NT government caves in to anti-fracking pressure

November 1, 2013
Issue 
Photo: Don't Frack the Territory/FB.

The Country Liberal government of the Northern Territory announced on October 26 it was extending a reservation over Darwin’s rural area to “protect rural and rural-residential areas of the Greater Darwin region from oil and gas development”.

“Whilst the Country Liberal government is open for business, we know it is not practical to have oil and gas development in the middle of the Greater Darwin Region”, said mines and energy minister Willem Westra van Holthe.

This announcement followed months of lobbying and campaigning by many residents after they discovered a petroleum exploration application over a large part of the rural area in July.

Shale gas is an unconventional gas that requires horizontal hydraulic fracturing — fracking — to be extracted from rock deep underground.

The original area covered by Exploration Permit 224 (EP224) covered many properties in Humpty Doo and elsewhere, as well as a bore field that supplies 20% of Darwin’s water.

Public objections to the application closed in mid-September. After raising awareness across the area, encouraging people to write submissions, lobbying local members and a burst of letters to the editor, residents faced a nervous wait while the government assessed the application.

The reservation will not cover all of the area threatened by EP224, but does protect the bore field and heavily populated areas around Humpty Doo.

The reservation will come as a relief to rural residents whose properties are now protected. But community campaign group Don’t Frack the Territory has pledged to continue calling for a moratorium on fracking across the NT, so that an independent inquiry can be held and the community can be fully informed of the risks.

In the same announcement, the government affirmed that it is “unashamedly supportive of the oil and gas industry”.

Chief Minister Adam Giles has been aggressively encouraging the development of an onshore gas industry to supply Asia and other Australian states. The NT holds huge shale gas reserves, although the industry is in the early stages of development and there is no commercial production yet.

But as the territory government talks up the potential of a massive gas boom, more communities are realising what is at stake and getting organised to protect their land and water.

Just days before the announcement of the rural area reservation, the government rejected a call from traditional owners in the Protect Arnhem Land campaign, who were asking for their coastal waters to be protected from exploration.

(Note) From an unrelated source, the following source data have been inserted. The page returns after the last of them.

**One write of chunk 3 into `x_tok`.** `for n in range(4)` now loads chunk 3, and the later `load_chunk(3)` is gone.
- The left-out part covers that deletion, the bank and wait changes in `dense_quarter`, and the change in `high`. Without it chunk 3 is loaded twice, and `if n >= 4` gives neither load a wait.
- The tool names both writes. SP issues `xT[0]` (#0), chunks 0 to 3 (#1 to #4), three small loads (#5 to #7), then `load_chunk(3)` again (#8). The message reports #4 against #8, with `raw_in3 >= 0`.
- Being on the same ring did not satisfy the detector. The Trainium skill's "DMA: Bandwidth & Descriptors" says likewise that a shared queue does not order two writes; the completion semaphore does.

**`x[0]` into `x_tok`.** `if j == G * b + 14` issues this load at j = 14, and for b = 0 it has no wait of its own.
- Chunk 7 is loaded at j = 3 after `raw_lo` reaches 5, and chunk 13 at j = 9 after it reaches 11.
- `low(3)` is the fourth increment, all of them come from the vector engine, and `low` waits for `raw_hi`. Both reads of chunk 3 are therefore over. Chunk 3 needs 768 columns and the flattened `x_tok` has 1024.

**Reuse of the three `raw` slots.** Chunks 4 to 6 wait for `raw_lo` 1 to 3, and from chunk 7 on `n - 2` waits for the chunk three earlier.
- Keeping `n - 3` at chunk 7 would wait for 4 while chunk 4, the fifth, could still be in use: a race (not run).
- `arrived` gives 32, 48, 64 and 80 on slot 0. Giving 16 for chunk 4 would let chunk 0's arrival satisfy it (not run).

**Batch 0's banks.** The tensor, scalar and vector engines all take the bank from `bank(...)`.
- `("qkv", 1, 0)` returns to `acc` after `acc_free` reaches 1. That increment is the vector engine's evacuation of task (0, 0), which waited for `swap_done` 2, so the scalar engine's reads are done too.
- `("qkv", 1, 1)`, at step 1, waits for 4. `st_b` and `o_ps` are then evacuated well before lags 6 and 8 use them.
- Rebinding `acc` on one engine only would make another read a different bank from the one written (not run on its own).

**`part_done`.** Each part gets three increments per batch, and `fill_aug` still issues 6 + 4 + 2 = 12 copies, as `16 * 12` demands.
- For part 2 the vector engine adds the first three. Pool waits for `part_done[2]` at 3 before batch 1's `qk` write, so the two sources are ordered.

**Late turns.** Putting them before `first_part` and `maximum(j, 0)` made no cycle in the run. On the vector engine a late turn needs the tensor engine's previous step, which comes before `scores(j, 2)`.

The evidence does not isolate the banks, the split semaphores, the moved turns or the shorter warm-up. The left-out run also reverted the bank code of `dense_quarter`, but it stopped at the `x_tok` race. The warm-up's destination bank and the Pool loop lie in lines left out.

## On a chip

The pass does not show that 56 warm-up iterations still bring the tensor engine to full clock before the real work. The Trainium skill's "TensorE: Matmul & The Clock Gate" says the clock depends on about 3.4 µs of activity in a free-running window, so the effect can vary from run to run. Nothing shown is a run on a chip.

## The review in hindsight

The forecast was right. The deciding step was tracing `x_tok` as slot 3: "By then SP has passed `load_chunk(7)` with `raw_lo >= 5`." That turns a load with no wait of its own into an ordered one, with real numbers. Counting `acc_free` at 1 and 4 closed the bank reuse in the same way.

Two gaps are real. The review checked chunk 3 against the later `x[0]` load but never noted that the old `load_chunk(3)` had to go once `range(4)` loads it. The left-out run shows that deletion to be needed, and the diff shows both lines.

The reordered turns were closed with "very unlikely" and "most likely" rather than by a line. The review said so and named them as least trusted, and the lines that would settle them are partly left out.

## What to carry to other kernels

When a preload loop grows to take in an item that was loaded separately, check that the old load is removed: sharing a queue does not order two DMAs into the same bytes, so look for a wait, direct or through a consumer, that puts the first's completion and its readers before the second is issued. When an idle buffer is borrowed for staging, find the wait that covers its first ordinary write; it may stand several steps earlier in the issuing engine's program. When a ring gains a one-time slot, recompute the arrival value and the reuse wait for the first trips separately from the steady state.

The Protect Arnhem Land campaign was created after 12 applications for petroleum exploration across Arnhem Land, including the coastal area around Maningrida, were lodged by US company Paltar Petroleum.

There is a precedent for certain mining practices to be banned due to environmental concerns. Earlier this year the NT government caved to pressure and banned seabed mining in areas around Groote Eylandt and Bickerton Island.

But van Holthe said there would be no ban on petroleum exploration, despite traditional owners’ concerns. It seems the NT government thinks that some areas are more deserving of protection than others.

In Alice Springs on October 31, the Arid Lands Environment Centre (ALEC) hosted a community meeting about shale gas in the NT. About 30 people heard from ALEC’s Meg Humphreys, who gave a comprehensive review of the science of fracking, and the geological situation in central Australia.

Tracy Willoughby from the NT Cattlemen’s Association outlined pastoralists’ concerns about the industry, including the weak regulatory protection for landholders, who cannot veto access to their property. She suggested access agreements between pastoralists and petroleum companies could be mandated, rather than optional.

A representative from Santos, who was in the audience, said that company had recently committed to not entering properties without a negotiated access agreement, although it is not a legislated requirement in the NT.

The meeting also heard an update from the Don’t Frack the Territory campaign, which focuses on grassroots community education and mobilisation to protect the NT from the invasive unconventional gas industry.

[Emma Murphy works for the Environment Centre NT and the Lock the Gate Alliance, and addressed the Alice Springs meeting on behalf of the Don’t Frack the Territory campaign group.]